*Exercise*: Only the lines of the data holding the string "results" need to be returned.

[Entries taken from a collection]
[Start of section]
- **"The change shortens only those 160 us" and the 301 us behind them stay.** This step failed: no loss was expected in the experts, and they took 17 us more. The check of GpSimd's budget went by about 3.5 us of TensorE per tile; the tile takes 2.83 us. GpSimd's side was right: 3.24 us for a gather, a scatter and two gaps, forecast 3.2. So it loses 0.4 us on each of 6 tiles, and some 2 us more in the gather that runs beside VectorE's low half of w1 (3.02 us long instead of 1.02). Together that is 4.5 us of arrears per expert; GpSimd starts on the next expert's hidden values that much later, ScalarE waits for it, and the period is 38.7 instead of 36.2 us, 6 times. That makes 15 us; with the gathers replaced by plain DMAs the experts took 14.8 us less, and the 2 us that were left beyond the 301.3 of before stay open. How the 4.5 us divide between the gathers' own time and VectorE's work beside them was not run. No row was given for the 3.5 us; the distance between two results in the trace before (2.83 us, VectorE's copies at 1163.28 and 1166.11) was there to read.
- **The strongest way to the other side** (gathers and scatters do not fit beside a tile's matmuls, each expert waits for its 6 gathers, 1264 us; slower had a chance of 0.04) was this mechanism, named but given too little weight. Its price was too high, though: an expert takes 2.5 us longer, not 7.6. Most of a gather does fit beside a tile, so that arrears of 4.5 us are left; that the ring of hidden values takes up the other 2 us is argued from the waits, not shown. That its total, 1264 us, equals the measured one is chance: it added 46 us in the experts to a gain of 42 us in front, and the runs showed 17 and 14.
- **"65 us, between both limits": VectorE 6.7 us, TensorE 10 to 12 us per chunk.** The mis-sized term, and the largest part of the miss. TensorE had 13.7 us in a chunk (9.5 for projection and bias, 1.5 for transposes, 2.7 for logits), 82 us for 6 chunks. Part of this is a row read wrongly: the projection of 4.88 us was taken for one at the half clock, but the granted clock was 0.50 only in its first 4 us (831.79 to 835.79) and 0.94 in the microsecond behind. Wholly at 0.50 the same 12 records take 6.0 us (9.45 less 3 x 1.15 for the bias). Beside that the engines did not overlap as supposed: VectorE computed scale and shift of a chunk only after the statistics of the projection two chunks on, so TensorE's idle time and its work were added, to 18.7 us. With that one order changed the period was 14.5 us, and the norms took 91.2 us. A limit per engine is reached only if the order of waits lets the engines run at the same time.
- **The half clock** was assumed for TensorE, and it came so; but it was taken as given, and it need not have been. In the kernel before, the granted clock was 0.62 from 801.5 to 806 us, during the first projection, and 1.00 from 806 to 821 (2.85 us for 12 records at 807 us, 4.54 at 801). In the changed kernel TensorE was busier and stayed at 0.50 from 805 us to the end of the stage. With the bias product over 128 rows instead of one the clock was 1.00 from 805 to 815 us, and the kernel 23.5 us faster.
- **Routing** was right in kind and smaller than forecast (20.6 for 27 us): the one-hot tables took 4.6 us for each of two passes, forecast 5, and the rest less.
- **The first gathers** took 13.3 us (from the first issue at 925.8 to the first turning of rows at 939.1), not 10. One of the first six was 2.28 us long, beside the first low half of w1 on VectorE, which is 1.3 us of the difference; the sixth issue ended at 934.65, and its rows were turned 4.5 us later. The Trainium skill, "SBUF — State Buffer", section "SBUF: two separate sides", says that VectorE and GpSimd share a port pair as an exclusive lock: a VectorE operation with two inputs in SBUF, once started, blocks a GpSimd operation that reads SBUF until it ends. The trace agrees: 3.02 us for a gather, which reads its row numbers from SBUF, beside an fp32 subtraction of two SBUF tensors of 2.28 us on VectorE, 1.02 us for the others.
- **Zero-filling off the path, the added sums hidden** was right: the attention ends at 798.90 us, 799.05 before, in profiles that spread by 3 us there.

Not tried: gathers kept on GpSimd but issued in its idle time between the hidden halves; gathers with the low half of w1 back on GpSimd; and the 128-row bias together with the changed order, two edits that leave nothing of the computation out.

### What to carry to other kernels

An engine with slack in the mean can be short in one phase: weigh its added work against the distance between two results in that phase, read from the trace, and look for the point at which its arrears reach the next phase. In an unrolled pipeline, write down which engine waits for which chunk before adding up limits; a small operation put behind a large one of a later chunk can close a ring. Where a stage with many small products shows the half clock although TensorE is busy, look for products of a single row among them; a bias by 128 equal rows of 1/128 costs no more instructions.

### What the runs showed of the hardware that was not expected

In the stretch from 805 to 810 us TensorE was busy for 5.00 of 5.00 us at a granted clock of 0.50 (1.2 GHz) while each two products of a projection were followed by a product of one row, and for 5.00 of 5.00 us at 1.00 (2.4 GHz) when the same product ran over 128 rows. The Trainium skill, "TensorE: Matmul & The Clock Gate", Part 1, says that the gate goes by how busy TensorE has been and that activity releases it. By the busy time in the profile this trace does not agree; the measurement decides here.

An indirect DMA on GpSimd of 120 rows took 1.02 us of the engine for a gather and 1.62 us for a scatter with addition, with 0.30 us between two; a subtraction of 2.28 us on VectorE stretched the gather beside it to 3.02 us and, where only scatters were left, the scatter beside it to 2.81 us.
[End of section]
[Start of section]
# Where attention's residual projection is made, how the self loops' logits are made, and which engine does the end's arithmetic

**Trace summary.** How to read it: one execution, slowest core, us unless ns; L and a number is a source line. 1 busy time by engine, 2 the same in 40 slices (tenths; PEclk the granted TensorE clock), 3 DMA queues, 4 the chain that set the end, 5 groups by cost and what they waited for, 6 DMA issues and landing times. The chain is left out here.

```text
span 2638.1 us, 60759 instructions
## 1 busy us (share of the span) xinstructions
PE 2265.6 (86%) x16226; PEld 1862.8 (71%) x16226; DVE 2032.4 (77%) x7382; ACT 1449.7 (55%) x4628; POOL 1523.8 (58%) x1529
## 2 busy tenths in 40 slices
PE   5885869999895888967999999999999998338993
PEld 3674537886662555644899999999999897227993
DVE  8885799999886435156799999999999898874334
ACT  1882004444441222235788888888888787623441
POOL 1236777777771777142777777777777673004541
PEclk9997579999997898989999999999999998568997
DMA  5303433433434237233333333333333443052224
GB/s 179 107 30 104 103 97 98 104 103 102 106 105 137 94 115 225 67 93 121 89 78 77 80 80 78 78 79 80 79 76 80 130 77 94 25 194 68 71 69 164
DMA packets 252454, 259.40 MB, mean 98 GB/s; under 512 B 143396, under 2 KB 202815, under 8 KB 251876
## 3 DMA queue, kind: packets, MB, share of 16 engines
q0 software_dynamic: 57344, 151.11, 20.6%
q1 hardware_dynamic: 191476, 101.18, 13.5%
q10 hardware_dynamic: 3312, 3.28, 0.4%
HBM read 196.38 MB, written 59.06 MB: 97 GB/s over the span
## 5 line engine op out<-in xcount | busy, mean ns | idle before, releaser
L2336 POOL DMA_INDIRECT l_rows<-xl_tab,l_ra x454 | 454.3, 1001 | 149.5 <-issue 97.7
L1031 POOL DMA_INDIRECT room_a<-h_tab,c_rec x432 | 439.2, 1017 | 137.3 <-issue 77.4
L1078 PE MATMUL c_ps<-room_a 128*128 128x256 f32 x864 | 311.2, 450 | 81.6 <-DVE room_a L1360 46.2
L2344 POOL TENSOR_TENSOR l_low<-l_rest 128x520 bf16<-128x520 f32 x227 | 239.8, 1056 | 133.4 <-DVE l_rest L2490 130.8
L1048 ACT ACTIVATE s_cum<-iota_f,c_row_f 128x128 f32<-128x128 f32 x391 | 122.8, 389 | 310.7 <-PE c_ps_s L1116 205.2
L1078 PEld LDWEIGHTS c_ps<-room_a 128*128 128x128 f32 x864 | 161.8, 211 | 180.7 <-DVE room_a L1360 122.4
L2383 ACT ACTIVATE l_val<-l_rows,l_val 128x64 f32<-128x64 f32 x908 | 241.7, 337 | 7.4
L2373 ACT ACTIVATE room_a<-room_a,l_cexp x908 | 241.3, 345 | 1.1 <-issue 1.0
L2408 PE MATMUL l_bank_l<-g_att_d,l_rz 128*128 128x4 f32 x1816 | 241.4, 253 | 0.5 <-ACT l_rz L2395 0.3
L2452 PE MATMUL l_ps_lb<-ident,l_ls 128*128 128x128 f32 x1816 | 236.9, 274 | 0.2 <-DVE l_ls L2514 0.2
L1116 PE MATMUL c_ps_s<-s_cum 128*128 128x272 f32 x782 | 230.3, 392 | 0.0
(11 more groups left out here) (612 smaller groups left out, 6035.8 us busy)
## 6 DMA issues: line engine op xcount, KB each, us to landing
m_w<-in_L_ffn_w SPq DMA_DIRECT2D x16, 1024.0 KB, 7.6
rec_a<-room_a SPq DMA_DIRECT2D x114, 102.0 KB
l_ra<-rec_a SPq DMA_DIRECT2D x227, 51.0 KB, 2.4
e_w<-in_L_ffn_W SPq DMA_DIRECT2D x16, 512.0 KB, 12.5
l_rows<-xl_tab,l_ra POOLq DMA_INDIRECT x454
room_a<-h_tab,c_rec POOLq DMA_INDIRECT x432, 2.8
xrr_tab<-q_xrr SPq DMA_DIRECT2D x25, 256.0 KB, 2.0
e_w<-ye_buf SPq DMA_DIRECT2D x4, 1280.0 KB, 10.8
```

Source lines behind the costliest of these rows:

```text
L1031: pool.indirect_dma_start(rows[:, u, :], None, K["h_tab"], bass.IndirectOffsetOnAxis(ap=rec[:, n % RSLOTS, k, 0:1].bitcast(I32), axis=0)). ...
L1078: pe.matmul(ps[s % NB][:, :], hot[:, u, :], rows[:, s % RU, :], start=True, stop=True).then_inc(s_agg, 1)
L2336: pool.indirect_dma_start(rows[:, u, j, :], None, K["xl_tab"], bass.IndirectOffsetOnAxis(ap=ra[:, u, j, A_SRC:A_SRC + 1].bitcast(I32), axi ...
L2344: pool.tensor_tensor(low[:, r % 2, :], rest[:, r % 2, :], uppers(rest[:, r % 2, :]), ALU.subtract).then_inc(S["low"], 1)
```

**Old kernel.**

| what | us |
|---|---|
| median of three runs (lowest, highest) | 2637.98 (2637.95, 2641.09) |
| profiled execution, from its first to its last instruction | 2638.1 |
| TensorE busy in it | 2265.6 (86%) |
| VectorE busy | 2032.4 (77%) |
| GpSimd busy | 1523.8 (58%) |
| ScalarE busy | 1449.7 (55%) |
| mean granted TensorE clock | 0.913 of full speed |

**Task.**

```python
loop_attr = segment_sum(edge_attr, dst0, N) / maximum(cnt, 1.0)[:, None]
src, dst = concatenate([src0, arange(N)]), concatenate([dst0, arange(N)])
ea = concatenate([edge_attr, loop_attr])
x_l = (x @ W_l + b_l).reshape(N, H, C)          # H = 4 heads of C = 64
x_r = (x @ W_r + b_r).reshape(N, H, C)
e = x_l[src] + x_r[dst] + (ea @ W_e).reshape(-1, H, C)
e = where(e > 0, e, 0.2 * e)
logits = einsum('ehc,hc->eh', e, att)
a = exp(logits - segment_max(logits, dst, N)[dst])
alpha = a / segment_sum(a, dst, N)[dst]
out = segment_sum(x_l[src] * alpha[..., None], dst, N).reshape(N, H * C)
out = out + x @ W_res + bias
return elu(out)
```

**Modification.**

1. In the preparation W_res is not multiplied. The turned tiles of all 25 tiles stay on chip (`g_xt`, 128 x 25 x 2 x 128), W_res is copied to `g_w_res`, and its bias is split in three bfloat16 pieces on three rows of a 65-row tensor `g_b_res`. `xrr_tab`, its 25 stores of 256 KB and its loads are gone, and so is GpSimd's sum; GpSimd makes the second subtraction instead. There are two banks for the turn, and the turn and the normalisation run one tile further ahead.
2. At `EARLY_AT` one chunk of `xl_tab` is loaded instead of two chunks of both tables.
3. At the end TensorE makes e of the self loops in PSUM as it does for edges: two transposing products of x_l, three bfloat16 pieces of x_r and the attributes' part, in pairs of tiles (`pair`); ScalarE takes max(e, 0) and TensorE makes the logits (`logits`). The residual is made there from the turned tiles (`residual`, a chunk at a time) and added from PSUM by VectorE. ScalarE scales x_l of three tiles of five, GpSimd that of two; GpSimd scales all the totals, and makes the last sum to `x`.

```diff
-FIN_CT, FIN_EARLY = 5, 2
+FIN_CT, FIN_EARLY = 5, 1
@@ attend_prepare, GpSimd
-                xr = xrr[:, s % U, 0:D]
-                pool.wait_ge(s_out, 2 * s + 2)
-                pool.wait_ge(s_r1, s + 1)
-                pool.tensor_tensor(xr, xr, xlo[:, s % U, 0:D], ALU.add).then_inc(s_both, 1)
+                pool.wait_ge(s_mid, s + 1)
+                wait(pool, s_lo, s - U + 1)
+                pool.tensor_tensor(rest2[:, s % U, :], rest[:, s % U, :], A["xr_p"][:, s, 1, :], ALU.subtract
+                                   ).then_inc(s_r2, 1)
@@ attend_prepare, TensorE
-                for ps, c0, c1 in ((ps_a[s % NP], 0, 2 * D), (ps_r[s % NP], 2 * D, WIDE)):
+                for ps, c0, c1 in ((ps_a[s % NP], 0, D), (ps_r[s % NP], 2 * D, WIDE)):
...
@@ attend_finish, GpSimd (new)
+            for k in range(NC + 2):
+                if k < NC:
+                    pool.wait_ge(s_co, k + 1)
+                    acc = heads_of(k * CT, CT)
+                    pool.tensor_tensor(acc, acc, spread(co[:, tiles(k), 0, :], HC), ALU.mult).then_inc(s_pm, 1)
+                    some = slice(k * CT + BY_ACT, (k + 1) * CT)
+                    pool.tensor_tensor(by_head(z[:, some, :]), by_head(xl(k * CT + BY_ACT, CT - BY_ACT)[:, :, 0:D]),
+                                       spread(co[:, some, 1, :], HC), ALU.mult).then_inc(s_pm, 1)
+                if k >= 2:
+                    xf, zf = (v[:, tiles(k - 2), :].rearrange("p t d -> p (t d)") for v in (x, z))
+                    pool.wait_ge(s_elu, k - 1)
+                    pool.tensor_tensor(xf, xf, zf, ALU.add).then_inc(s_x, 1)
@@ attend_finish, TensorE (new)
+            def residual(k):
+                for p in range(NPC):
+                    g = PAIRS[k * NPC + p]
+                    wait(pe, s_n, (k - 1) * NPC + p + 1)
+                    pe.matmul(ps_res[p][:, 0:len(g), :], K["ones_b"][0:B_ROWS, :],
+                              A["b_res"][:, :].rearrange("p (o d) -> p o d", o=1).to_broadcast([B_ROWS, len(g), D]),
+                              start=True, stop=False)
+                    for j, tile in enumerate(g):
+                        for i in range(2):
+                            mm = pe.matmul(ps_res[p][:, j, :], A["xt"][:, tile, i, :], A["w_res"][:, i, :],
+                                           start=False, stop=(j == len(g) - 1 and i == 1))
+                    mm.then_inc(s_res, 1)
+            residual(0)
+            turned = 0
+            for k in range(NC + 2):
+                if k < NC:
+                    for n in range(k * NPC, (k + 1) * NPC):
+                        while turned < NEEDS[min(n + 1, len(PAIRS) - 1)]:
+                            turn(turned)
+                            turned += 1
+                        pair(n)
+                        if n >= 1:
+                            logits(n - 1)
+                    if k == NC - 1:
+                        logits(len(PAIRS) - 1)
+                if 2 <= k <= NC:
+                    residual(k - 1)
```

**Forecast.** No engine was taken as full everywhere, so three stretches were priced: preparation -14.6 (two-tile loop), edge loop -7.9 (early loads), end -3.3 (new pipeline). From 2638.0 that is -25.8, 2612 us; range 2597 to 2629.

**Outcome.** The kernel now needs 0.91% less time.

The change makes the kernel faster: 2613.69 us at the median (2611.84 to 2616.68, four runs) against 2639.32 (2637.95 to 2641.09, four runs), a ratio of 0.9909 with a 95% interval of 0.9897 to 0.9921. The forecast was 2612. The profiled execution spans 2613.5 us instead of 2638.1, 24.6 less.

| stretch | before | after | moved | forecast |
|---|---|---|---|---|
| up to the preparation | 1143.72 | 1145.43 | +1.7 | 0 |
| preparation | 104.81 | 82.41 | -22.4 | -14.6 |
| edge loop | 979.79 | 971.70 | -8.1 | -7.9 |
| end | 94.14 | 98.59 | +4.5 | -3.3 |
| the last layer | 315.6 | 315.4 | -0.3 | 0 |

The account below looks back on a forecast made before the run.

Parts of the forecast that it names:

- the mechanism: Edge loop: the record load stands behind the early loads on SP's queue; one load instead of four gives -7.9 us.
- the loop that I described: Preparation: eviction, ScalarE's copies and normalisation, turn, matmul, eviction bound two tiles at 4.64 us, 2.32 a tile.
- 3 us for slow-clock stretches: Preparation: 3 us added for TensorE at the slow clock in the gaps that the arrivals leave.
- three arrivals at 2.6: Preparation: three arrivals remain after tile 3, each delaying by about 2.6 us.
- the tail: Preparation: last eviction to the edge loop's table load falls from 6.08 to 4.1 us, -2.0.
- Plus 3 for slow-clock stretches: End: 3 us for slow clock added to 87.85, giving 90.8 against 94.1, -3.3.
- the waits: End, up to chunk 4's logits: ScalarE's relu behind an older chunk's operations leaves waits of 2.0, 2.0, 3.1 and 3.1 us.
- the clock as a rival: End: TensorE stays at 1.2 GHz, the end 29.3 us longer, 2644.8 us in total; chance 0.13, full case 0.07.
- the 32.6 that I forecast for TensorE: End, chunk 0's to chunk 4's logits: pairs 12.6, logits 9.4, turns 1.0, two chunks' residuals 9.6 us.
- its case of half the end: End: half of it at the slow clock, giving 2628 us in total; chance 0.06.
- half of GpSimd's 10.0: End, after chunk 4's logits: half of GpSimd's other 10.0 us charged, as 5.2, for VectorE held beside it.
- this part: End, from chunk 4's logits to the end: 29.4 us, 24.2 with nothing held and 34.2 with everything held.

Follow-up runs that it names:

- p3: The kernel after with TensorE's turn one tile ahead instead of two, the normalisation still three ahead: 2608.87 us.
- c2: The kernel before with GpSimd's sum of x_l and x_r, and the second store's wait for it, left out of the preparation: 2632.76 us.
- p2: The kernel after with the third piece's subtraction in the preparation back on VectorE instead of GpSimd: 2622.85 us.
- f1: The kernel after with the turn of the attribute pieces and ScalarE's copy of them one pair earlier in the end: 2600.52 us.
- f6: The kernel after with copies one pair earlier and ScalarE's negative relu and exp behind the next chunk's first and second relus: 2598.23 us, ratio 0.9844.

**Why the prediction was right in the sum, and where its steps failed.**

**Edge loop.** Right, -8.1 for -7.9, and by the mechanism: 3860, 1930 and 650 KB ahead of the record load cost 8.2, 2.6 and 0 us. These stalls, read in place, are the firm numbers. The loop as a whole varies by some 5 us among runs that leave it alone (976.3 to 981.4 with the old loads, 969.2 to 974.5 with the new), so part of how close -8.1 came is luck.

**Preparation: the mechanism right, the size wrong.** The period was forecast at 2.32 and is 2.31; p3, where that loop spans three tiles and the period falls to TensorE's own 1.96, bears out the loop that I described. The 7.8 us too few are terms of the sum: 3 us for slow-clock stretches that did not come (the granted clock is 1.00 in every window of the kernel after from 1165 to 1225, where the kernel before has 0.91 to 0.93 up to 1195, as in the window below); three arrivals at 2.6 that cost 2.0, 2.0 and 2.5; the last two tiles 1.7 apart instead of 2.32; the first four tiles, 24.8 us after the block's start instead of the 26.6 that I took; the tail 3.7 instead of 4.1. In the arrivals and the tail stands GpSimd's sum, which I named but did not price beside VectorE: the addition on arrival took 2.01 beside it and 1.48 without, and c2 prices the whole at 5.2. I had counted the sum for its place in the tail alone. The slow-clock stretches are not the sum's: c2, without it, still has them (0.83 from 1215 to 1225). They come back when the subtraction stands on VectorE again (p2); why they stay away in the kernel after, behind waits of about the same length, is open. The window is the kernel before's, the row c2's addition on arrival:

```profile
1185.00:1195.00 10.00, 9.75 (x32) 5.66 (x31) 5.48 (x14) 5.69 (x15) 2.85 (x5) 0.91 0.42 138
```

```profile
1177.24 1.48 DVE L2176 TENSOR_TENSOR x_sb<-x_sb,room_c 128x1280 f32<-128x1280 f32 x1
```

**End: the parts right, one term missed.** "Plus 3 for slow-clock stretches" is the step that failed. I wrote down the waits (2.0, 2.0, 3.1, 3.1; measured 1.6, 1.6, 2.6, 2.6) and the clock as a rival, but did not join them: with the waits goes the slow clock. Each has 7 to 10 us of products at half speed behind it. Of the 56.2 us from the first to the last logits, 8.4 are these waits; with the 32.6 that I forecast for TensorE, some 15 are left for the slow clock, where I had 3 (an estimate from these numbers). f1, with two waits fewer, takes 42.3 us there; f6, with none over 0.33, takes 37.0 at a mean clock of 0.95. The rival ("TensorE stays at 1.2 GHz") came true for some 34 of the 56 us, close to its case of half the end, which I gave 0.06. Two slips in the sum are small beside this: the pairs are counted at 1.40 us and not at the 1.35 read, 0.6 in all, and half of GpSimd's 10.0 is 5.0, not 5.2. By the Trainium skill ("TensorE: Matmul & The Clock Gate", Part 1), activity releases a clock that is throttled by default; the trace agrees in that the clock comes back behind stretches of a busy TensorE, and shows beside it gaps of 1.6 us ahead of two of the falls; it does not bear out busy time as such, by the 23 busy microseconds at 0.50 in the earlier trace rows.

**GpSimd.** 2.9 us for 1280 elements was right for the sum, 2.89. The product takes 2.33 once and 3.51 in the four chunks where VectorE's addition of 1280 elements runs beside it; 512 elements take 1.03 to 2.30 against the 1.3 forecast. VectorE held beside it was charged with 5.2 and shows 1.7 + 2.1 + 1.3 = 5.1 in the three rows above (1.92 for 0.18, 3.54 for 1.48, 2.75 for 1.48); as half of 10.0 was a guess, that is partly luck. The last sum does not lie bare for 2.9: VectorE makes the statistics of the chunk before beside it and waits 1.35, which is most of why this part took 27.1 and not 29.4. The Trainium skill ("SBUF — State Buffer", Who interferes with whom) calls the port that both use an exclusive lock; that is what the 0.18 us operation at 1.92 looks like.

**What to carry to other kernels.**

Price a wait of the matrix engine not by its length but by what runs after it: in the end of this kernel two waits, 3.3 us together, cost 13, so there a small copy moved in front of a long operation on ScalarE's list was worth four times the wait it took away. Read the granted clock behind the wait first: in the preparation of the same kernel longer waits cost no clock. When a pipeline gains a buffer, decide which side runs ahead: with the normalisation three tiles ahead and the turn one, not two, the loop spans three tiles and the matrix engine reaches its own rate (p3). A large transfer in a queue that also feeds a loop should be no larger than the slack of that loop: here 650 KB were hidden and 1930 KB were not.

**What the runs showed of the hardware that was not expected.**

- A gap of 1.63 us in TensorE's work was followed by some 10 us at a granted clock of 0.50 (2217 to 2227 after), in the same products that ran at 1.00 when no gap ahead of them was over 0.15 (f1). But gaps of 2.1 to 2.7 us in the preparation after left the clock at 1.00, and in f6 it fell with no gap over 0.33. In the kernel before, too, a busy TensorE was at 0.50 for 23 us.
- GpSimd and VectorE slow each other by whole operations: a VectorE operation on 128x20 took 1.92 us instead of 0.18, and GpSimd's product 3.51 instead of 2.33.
[End of section]
*Solution below*:
- **"The change shortens only those 160 us" and the 301 us behind them stay.** This step failed: no loss was expected in the experts, and they took 17 us more. The check of GpSimd's budget went by about 3.5 us of TensorE per tile; the tile takes 2.83 us. GpSimd's side was right: 3.24 us for a gather, a scatter and two gaps, forecast 3.2. So it loses 0.4 us on each of 6 tiles, and some 2 us more in the gather that runs beside VectorE's low half of w1 (3.02 us long instead of 1.02). Together that is 4.5 us of arrears per expert; GpSimd starts on the next expert's hidden values that much later, ScalarE waits for it, and the period is 38.7 instead of 36.2 us, 6 times. That makes 15 us; with the gathers replaced by plain DMAs the experts took 14.8 us less, and the 2 us that were left beyond the 301.3 of before stay open. How the 4.5 us divide between the gathers' own time and VectorE's work beside them was not run. No row was given for the 3.5 us; the distance between two results in the trace before (2.83 us, VectorE's copies at 1163.28 and 1166.11) was there to read.
An engine with slack in the mean can be short in one phase: weigh its added work against the distance between two results in that phase, read from the trace, and look for the point at which its arrears reach the next phase. In an unrolled pipeline, write down which engine waits for which chunk before adding up limits; a small operation put behind a large one of a later chunk can close a ring. Where a stage with many small products shows the half clock although TensorE is busy, look for products of a single row among them; a bias by 128 equal rows of 1/128 costs no more instructions.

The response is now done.